Por antonomasia, un amigo nunca puede
ser invisible, con la única excepción del conejo Harvey en la
inolvidable película de James Stewart. En cualquier otro caso, es un
síntoma de desequilibrio mental, y conste que en un ranking de
chalaos yo quedo en el top ten.
Pero del amigo del que hablo es ese que
te hace un regalo en determinada fecha, oculto en el anonimato. En un
país como este, permitirle a alguien ampararse en la clandestinidad
suele ser una invitación al delito. Y esta no es una excepción. Yo
paso de amigos invisibles. Mis amigos son visibles, palpables y
tradicionalmente bebedores. Gente que nunca perpetraría un regalo
encubriéndose en la masa. Ni un crimen.
Lo que pasa es que, como ya somos todos
norteamericanos, que lo único que nos falta es el pavo el día de
acción de gracias, de nada, y con la excusa de “en vez de varios
regalos menos valiosos, uno más sustancioso”, se impone esta nueva
forma de barbarie y uno acaba envuelto en asuntos tan turbios como
este sin comerlo ni beberlo. Como si el valor de un regalo pudiera
cuantificarse económicamente....
De entrada, los regalos con fecha son
menos regalos. Porque los esperas. Los que molan son los inesperados,
esos que nunca te imaginarías que iban a hacer un cuatro de marzo, a
las siete y media de la tarde y en una tasca infame de un suburbio
más infame aún, al que no sabes como has llegado y del que no sabes
como saldrás.
Luego está la naturaleza del regalo.
Hay tres tipos de regalos. El primero, el convencional. Cubrir el
expediente con esa colonia que anuncian en la tele a todas horas y
que ni te has tomado la molestia de olfatear. El segundo, ese regalo
que alguien te hace porque “eso” le gusta a él. Ese puzzle de
30.000 piezas que le regalan a alguien que padece ansiedad, por ejemplo. El regalo
de verdad es el tercero, que consiste en ofrendar algo que le gusta al
sujeto pasivo, por el procedimiento de devanarse los sesos y observar
al agasajado, y prestar atención a qué cosas son las que le
apasionan y le emocionan. Este tercero, como el lince ibérico y los
autobuses de la línea 41 de la EMT, está en franco peligro de
extinción. Lo que no deja de ser una pena.

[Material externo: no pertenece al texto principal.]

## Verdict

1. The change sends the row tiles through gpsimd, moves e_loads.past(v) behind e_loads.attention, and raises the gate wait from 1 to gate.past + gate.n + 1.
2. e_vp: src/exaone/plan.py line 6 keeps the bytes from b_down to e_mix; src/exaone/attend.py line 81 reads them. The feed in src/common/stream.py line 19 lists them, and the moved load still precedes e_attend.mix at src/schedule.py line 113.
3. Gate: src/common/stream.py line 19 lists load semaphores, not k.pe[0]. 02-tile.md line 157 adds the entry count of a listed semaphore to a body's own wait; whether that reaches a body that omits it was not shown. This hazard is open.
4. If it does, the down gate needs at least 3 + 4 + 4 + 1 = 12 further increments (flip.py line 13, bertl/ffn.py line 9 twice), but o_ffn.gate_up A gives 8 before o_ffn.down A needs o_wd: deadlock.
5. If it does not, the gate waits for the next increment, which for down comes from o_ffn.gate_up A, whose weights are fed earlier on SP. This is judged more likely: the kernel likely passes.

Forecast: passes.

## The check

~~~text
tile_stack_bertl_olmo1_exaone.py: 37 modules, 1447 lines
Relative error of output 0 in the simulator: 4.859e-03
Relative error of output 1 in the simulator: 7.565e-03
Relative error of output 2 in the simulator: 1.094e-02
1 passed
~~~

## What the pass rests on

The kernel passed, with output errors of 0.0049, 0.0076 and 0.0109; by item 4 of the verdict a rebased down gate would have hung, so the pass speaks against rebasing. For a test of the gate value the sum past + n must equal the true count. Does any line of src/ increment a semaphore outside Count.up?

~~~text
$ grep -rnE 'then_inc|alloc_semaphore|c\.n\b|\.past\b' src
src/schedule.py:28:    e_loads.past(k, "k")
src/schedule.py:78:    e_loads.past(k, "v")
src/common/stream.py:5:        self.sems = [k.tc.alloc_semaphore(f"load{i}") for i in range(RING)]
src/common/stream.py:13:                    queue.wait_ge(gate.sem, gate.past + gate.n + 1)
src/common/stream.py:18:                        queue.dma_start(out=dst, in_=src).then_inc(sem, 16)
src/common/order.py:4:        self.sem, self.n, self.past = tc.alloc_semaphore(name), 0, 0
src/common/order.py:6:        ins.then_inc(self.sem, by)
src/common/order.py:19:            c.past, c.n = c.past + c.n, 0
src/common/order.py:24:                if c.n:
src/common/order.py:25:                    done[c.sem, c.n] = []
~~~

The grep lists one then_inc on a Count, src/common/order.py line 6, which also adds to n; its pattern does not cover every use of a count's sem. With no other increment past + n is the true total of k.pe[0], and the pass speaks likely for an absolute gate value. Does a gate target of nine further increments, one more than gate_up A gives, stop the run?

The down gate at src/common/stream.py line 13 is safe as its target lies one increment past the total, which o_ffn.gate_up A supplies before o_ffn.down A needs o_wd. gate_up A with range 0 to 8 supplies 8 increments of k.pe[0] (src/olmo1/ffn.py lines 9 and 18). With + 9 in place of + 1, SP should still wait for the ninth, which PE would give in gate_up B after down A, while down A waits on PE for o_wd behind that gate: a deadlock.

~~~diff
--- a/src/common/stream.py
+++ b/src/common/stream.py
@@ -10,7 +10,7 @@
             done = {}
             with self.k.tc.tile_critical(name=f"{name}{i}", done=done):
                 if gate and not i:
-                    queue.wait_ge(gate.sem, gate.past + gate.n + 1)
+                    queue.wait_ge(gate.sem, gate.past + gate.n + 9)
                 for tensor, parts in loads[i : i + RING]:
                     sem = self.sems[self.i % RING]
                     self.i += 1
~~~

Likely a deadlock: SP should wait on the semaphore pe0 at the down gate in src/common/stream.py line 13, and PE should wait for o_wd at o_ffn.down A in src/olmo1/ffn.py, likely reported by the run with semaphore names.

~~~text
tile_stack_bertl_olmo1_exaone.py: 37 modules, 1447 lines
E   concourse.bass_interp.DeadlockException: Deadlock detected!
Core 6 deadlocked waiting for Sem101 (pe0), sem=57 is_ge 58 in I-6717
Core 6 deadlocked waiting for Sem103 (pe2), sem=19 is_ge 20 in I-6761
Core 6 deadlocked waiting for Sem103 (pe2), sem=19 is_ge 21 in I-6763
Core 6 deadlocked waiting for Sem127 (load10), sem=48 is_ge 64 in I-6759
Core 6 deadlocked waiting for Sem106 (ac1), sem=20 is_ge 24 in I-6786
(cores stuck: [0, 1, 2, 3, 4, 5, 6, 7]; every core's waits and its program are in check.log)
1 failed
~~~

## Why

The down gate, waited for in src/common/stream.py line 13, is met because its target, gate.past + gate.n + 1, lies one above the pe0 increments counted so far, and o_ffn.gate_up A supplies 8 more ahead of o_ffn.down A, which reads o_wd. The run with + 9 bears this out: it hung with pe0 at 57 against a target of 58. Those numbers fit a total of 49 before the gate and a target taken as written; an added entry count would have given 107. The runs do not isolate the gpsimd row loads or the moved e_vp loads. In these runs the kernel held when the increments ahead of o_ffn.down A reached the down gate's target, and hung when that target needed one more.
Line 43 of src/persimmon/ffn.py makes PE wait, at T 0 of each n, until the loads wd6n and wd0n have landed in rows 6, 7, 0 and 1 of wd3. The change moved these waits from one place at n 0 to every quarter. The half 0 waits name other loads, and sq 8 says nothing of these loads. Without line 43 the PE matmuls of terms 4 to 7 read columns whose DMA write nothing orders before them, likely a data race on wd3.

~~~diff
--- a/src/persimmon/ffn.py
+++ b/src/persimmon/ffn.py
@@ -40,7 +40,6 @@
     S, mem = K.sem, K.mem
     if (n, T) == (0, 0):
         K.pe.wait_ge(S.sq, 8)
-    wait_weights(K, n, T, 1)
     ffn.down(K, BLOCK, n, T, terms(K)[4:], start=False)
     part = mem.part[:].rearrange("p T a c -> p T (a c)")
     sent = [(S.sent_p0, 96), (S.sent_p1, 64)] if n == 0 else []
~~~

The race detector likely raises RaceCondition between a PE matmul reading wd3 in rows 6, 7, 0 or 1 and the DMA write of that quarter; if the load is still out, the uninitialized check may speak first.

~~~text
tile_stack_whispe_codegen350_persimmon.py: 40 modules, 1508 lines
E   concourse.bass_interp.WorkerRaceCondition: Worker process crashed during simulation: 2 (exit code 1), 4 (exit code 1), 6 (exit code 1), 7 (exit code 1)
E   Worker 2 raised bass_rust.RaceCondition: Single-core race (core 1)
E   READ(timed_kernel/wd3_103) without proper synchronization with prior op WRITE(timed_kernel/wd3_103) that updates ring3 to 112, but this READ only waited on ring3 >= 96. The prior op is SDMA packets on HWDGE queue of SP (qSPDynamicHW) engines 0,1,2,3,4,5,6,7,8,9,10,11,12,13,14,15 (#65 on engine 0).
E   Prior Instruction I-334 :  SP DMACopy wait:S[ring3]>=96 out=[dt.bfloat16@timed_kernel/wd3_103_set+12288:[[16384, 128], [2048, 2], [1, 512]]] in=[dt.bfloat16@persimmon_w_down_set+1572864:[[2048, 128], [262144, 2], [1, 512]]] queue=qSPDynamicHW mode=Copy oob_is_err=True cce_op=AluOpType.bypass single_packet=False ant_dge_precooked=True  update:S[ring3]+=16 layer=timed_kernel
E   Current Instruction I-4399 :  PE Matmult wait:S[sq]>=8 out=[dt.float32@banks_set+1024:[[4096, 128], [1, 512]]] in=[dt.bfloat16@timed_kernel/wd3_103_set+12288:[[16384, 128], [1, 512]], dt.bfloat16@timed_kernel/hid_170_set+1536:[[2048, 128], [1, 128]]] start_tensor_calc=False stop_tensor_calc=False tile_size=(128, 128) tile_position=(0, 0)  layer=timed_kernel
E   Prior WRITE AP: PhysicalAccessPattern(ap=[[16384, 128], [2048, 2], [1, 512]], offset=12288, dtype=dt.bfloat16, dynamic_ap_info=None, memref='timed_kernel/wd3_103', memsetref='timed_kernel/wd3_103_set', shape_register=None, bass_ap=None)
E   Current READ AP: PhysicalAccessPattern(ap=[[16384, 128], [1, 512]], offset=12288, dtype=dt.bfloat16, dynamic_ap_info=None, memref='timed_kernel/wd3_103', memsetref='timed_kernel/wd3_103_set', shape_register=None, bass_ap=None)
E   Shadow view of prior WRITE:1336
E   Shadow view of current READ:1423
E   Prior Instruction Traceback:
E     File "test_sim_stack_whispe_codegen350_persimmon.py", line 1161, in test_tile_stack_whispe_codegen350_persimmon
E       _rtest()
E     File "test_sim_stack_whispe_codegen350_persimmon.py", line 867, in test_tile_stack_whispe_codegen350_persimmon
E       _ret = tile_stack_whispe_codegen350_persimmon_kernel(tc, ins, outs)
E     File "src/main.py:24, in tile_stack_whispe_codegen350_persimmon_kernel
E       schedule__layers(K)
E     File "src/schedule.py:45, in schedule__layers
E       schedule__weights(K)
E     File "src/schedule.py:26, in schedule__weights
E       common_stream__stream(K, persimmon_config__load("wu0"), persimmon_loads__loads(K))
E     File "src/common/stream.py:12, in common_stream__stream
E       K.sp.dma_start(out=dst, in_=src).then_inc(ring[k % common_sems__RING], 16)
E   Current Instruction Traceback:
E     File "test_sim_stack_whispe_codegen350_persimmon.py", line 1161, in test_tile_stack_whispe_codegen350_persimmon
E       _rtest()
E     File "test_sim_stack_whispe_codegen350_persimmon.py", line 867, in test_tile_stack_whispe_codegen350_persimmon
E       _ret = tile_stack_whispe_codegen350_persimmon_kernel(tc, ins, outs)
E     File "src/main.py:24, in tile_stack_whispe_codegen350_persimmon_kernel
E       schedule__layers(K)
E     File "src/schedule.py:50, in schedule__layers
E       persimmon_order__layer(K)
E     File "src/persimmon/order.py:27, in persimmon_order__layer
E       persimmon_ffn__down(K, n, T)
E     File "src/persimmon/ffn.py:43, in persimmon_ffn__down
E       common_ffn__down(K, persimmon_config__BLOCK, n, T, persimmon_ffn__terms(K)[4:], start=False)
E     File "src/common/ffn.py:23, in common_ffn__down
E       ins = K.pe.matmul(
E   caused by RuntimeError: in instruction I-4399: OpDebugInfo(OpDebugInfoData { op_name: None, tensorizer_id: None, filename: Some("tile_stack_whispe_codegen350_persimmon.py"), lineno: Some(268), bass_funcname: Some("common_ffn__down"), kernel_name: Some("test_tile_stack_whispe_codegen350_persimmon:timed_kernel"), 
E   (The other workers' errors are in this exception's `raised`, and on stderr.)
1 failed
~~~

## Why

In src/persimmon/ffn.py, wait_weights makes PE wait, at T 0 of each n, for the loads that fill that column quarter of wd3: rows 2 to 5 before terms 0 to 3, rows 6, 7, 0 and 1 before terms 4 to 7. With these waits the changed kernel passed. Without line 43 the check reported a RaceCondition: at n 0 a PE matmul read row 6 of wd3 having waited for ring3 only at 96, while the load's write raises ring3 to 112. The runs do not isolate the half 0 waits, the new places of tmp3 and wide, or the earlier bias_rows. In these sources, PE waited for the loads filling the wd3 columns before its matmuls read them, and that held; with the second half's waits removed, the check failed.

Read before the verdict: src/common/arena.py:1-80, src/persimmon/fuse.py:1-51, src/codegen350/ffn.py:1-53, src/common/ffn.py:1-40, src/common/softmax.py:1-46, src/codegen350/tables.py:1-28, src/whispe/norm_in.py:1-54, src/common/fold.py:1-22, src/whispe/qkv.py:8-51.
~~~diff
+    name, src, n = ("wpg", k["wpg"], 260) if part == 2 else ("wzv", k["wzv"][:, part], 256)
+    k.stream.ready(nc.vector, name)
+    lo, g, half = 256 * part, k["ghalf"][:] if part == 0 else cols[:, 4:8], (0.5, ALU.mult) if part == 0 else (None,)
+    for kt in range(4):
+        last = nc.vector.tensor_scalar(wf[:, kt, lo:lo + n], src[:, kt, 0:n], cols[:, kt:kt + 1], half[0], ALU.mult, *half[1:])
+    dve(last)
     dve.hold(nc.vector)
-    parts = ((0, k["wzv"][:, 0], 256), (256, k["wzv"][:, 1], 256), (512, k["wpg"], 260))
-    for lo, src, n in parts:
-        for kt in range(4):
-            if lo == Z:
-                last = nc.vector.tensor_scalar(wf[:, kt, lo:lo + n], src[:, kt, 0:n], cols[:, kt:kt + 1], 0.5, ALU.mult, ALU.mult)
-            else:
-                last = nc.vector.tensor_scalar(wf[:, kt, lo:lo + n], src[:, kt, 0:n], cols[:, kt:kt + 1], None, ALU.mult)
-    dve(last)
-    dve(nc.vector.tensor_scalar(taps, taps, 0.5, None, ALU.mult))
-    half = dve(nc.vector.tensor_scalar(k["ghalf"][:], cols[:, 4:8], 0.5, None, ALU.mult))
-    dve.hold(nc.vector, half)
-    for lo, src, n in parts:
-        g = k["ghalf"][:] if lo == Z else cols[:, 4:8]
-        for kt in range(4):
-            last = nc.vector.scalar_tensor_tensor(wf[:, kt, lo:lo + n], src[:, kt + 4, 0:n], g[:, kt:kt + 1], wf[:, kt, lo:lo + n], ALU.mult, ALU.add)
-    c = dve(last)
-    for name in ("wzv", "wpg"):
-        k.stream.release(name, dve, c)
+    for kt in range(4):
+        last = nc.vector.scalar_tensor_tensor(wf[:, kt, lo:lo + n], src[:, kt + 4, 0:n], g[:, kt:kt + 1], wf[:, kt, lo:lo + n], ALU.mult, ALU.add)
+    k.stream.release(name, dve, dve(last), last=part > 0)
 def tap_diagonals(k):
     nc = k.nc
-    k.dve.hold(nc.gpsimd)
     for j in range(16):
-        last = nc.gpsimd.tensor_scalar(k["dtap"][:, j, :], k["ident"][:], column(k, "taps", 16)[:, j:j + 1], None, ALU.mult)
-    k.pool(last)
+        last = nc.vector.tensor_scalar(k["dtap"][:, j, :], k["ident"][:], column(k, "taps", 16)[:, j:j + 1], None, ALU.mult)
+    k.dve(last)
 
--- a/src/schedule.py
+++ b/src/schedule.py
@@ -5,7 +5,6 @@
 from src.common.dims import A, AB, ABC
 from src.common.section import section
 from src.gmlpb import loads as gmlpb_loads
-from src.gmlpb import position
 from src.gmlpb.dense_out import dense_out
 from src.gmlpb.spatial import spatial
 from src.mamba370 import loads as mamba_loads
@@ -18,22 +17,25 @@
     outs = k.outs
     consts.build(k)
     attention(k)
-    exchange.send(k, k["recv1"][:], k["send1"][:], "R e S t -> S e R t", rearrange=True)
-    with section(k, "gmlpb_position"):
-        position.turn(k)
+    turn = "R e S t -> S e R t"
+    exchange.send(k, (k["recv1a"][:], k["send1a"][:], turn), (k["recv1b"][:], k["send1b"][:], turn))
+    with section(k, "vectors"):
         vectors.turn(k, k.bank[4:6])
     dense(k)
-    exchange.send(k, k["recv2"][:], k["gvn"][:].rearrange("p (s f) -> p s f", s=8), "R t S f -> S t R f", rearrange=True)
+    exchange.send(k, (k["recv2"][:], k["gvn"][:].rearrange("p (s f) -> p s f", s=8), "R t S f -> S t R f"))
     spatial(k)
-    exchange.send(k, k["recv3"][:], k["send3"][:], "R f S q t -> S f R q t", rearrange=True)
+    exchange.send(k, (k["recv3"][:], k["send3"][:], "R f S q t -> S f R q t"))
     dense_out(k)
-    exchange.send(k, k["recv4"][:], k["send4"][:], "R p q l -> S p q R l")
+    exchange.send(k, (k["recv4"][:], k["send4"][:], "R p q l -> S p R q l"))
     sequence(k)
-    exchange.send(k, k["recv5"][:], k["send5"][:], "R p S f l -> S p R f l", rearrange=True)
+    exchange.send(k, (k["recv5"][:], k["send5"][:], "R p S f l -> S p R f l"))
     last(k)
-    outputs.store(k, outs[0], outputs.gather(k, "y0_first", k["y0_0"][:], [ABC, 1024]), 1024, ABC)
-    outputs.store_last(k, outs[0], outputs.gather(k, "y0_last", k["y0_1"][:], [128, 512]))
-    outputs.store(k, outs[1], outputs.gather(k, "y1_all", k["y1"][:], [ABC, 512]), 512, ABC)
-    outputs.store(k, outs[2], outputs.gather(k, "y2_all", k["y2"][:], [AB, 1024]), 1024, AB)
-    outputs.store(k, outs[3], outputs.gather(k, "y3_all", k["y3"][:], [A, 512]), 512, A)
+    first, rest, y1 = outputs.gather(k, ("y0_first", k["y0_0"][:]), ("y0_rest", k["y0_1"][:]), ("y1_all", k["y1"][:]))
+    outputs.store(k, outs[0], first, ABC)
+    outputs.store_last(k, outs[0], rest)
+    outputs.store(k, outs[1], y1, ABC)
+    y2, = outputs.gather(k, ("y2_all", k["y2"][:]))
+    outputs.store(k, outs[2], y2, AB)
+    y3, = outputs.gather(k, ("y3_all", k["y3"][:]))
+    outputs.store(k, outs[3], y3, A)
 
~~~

En legítima defensa, y a despecho de
esa educación en la que mis padres invirtieron tanto, sobre todo
tiempo, que el dinero no hace la urbanidad, ya advierto que he
desarrollado una habilidad extraordinaria para poner una cara de asco
que intimida cuando el regalo no me gusta. Luego, las reclamaciones
al maestro armero.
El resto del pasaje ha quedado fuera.